Step 5: Advanced practice on real-world data Connect to the IMDB database on your system. You can see all available datasets with the command \l You can see the tables in this dataset with the \d command. This dataset has the following tables: ACTOR (id, fname, lname, gender) MOVIE (id, name, year) DIRECTORS (id, fname, lname) CASTS (pid, mid, role) MOVIE_DIRECTORS (did, mid) GENRE (mid, genre) You will be working on queries of varying difficulty on this dataset. If you have not completed (or you feel you need to practice again) step 9 of last week s activity, do so now. Once you are done, continue with the queries on the following page. These are all challenging queries, so we suggest checking your work with the other teams at your table for all of them.

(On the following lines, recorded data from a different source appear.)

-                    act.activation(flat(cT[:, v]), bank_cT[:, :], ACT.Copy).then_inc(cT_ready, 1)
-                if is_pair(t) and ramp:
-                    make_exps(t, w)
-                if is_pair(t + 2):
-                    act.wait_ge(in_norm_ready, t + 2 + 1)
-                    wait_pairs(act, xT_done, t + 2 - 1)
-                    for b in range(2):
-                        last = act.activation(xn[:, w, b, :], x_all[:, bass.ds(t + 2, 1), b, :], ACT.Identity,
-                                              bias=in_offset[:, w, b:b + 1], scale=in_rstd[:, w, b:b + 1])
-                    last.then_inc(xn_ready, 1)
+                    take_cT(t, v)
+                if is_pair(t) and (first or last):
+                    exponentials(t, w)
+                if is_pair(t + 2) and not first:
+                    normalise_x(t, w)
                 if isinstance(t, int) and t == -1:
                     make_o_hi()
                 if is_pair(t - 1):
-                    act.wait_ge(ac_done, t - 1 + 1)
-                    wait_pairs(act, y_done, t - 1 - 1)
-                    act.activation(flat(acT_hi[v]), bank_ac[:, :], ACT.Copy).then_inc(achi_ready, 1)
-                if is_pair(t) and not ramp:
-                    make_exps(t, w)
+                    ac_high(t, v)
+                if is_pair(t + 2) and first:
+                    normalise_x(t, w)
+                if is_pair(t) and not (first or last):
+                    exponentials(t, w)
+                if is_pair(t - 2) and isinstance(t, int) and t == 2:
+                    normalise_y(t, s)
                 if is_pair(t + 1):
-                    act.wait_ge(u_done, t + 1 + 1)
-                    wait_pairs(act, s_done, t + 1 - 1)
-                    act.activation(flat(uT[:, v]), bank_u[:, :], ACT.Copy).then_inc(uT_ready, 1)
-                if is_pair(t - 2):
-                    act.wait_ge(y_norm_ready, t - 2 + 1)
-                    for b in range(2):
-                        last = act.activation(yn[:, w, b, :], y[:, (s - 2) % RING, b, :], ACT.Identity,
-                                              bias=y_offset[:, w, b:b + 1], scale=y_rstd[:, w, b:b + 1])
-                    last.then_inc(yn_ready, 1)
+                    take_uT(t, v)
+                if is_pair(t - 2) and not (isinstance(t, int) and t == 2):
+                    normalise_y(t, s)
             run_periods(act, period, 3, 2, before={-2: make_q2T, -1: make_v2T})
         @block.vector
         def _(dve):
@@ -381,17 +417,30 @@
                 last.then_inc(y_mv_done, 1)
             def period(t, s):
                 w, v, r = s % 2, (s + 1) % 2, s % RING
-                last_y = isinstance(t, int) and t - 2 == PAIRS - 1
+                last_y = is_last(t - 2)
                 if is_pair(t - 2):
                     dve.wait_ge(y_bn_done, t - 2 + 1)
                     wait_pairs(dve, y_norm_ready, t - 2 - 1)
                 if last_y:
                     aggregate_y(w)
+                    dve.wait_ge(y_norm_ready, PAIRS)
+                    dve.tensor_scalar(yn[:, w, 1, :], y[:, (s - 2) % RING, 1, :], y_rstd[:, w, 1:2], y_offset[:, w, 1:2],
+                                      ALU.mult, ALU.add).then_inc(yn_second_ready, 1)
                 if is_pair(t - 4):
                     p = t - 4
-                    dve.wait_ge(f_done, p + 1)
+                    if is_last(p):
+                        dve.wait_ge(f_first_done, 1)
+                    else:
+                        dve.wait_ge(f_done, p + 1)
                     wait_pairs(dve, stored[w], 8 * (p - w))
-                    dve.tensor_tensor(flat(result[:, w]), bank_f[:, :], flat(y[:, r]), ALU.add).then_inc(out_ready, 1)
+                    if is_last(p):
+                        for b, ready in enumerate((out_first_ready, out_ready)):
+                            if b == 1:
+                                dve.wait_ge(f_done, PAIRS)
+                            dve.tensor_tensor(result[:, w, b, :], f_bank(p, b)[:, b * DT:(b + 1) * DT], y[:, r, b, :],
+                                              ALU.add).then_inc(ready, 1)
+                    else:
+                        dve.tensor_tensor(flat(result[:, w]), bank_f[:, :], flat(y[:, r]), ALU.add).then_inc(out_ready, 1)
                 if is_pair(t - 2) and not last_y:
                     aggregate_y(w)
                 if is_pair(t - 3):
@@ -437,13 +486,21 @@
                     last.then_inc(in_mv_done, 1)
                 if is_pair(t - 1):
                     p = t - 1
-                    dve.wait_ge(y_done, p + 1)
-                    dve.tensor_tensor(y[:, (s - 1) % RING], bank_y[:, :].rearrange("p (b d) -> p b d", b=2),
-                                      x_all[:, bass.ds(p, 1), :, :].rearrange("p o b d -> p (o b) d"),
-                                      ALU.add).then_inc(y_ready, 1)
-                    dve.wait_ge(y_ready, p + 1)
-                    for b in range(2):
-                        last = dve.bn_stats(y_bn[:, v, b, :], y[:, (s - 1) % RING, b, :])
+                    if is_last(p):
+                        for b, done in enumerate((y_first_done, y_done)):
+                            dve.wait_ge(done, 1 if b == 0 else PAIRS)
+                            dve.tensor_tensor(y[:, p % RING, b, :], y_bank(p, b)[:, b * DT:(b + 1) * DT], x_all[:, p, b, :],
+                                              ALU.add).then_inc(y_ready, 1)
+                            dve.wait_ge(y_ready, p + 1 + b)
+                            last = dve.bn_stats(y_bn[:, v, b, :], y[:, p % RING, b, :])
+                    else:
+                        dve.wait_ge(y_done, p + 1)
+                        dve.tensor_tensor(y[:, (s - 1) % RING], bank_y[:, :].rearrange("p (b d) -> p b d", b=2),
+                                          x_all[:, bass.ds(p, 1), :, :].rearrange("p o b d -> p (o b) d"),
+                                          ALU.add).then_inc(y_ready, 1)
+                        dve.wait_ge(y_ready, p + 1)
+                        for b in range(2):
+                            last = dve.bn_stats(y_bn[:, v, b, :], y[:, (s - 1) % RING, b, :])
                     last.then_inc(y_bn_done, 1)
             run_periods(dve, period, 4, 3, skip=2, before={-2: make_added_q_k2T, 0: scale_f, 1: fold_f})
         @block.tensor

* * * Team-to-table * * * 1. List all directors who directed 30 or more thrillers, in descending order of the number of thrillers they directed. Return the directors' names and the number of thriller movies each of them directed. 2. We want to find actors that played five or more roles in the same movie during the year 2015. Notice that CASTS may have occasional duplicates, but we are not interested in these: we want actors that had five or more distinct roles in the same movie in the year 2015. a. Write a query that returns the actors' names, the movie name, and the number of distinct roles that they played in that movie (which will be 5). b. Write a query that returns the actors' names, the movie name, and all the distinct roles (five or more) that the actor played in that movie. 3. [Hard query] For simplicity, the IMDB dataset lists an actor s gender as M or F. (The dataset doesn t provision for non-binary actors, and the questions below are based on this assumption.) a. For each year, count the number of movies in that year that had only female actors. For movies where noone was casted, you can decide whether to consider them female-only or male-only. b. Now make a small change: for each year, report the percentage of movies with only female actors made that year, and also the total number of movies made that year. For example, one answer may be: 1990 31.81 13522 meaning that in 1990 there were 13,522 movies, and 31.81% had only female actors. You do not need to round your answer.

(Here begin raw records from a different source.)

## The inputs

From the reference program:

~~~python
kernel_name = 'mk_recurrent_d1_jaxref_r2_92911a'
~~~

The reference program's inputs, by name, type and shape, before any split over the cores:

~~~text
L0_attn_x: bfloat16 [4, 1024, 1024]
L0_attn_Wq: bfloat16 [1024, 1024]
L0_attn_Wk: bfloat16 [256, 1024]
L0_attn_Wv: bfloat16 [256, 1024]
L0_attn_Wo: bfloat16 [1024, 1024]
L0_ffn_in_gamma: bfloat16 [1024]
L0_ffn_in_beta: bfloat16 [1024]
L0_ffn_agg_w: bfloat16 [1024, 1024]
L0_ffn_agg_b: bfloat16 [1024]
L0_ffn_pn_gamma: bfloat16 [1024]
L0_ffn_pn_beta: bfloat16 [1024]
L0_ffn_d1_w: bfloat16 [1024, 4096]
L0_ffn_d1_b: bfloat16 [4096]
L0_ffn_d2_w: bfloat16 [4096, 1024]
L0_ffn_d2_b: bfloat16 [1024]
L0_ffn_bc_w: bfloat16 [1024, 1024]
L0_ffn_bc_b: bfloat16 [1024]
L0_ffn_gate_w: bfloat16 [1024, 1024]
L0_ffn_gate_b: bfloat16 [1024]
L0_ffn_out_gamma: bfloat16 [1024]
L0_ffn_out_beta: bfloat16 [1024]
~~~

Step 6: Wrapping up Complete steps 8 and 10, and any other steps you may have omitted from the previous week s activity sheet. If you have additional time, work on the harder queries on step 7 of the following page.

Step 7: Harder queries [OPTIONAL] This step is optional. We suggest that you work on it only after you complete all other steps. First, note that these queries are quite complex, and may take a while to run. Think together with your teammates how you can work through them. One possibility is to create a smaller, sample dataset, which can help you write and debug the queries. This can be a bit of a challenge in itself! 1. Which is the film (or films) with the largest cast? Return the movie title and the size of the cast. By "cast size" we mean the number of distinct actors that played in that movie: if an actor played multiple roles, or if the actor is simply listed more than once in CASTS, we still count her/him only once. 2. Which decade has the largest number of films? We consider that a decade is a sequence of any 10 consecutive years. For example 1965, 1966,..., 1974 is a decade, and so is 1967, 1968,..., 1976. 3. How many actors have Bacon number 2? The Bacon number of an actor is the length of the shortest path between the actor and Kevin Bacon in the "coacting" graph. That is, Kevin Bacon has Bacon number 0; all actors who acted in the same film as KB have Bacon number 1; all actors who acted in the same film as some actor with Bacon number 1 have Bacon number 2, etc. To ponder: how can you compute the Bacon number of each actor in the database?